*Work task:* Search the entries for the word "seed" and copy each line that has it.

*** The input ***

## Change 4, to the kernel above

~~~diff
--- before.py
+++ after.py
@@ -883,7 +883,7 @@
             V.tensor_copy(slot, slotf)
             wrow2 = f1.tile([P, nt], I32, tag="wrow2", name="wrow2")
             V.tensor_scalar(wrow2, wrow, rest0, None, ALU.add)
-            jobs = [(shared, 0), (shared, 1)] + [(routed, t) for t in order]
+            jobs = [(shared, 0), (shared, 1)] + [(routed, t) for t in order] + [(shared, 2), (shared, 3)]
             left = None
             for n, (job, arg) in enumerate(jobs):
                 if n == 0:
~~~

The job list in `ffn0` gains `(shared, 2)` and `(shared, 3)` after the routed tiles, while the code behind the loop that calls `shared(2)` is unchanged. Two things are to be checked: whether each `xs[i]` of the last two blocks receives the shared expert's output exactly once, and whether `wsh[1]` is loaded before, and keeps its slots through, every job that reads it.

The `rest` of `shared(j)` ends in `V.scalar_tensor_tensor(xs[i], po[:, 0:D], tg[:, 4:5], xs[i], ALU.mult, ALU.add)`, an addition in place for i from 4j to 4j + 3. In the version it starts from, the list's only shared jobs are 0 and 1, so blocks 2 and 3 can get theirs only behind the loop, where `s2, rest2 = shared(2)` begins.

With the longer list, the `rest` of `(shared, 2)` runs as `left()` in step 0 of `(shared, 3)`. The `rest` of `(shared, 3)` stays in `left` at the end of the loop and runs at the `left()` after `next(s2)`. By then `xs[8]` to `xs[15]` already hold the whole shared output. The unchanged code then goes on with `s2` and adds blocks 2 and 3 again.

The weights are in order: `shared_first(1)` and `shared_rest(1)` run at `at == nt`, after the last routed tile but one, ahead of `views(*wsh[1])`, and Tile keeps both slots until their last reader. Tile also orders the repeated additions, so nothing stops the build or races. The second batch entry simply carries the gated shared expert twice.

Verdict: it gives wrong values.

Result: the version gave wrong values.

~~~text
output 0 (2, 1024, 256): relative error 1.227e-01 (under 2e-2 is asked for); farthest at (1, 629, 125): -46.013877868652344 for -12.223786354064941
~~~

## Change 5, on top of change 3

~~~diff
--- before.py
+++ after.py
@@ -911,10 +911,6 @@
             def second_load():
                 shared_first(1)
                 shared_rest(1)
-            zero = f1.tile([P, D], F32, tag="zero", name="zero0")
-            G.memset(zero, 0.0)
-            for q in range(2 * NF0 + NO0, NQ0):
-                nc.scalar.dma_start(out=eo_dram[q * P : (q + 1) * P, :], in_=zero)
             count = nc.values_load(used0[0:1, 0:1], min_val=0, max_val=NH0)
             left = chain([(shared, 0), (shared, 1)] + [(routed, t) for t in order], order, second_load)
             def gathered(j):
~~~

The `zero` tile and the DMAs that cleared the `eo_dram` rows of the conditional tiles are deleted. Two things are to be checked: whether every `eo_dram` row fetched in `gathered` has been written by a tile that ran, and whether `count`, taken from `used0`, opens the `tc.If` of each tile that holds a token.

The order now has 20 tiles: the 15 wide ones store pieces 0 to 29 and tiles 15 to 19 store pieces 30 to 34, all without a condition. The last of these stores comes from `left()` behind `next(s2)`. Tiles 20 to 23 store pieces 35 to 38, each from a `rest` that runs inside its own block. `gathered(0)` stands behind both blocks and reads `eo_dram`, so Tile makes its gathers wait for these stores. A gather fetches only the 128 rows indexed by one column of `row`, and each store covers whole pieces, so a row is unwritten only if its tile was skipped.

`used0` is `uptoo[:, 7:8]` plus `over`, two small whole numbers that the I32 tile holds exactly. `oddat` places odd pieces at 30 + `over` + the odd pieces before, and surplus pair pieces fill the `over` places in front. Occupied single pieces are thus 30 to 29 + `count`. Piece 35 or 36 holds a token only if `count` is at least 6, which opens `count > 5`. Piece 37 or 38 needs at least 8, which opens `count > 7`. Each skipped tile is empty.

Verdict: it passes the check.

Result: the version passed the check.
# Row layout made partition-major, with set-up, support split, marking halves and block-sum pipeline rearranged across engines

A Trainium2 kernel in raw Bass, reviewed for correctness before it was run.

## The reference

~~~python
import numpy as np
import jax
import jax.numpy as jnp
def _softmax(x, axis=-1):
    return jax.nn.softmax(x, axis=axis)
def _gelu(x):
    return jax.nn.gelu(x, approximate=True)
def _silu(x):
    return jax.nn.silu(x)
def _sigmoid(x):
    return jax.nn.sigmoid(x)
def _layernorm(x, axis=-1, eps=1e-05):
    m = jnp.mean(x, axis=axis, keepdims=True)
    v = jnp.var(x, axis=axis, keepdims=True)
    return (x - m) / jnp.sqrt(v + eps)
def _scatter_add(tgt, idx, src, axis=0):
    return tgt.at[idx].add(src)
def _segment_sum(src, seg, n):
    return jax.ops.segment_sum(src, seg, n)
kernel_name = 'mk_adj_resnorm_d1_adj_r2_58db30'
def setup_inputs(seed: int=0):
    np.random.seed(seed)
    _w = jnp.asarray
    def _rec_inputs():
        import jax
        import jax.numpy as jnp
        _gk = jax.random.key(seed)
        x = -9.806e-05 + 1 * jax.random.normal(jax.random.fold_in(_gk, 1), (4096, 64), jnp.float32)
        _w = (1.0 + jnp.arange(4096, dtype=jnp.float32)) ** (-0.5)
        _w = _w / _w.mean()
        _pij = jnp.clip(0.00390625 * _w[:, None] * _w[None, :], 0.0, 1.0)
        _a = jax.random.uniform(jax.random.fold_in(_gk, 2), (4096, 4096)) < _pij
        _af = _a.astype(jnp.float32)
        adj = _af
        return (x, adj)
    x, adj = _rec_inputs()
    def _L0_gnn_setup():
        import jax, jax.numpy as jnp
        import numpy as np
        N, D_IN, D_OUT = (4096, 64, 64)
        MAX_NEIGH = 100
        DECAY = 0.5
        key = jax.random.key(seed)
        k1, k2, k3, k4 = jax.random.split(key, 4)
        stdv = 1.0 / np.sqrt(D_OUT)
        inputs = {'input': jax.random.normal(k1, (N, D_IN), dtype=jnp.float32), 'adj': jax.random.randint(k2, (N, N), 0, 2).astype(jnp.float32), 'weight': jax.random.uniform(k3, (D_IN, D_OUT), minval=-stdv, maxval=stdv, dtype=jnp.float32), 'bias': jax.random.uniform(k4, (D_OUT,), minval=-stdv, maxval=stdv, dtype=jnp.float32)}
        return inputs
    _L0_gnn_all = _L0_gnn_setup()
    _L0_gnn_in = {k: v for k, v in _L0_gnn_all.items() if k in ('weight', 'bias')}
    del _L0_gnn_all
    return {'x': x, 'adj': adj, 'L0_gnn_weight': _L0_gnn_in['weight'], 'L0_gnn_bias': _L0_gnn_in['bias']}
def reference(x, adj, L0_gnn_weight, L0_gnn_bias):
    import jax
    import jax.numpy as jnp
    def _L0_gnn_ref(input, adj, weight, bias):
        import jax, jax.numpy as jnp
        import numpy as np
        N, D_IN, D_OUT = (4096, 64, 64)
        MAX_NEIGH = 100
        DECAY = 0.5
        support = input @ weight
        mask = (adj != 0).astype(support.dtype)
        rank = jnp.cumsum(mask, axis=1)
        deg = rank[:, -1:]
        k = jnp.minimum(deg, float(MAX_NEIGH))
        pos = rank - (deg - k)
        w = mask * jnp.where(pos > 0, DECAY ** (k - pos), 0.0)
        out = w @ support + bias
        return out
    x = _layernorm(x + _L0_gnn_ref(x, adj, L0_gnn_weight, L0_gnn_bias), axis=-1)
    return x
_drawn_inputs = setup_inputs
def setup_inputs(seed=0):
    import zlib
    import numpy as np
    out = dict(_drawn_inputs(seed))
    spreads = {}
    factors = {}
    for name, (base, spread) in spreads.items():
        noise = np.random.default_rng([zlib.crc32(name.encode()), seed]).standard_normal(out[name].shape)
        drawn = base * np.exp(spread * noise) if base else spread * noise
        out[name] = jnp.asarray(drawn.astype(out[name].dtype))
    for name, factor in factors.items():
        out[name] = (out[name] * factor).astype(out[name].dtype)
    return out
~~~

*** End of The input ***

*Solution for this task:*
def setup_inputs(seed: int=0):
    np.random.seed(seed)
        _gk = jax.random.key(seed)
        key = jax.random.key(seed)
def setup_inputs(seed=0):
    out = dict(_drawn_inputs(seed))
        noise = np.random.default_rng([zlib.crc32(name.encode()), seed]).standard_normal(out[name].shape)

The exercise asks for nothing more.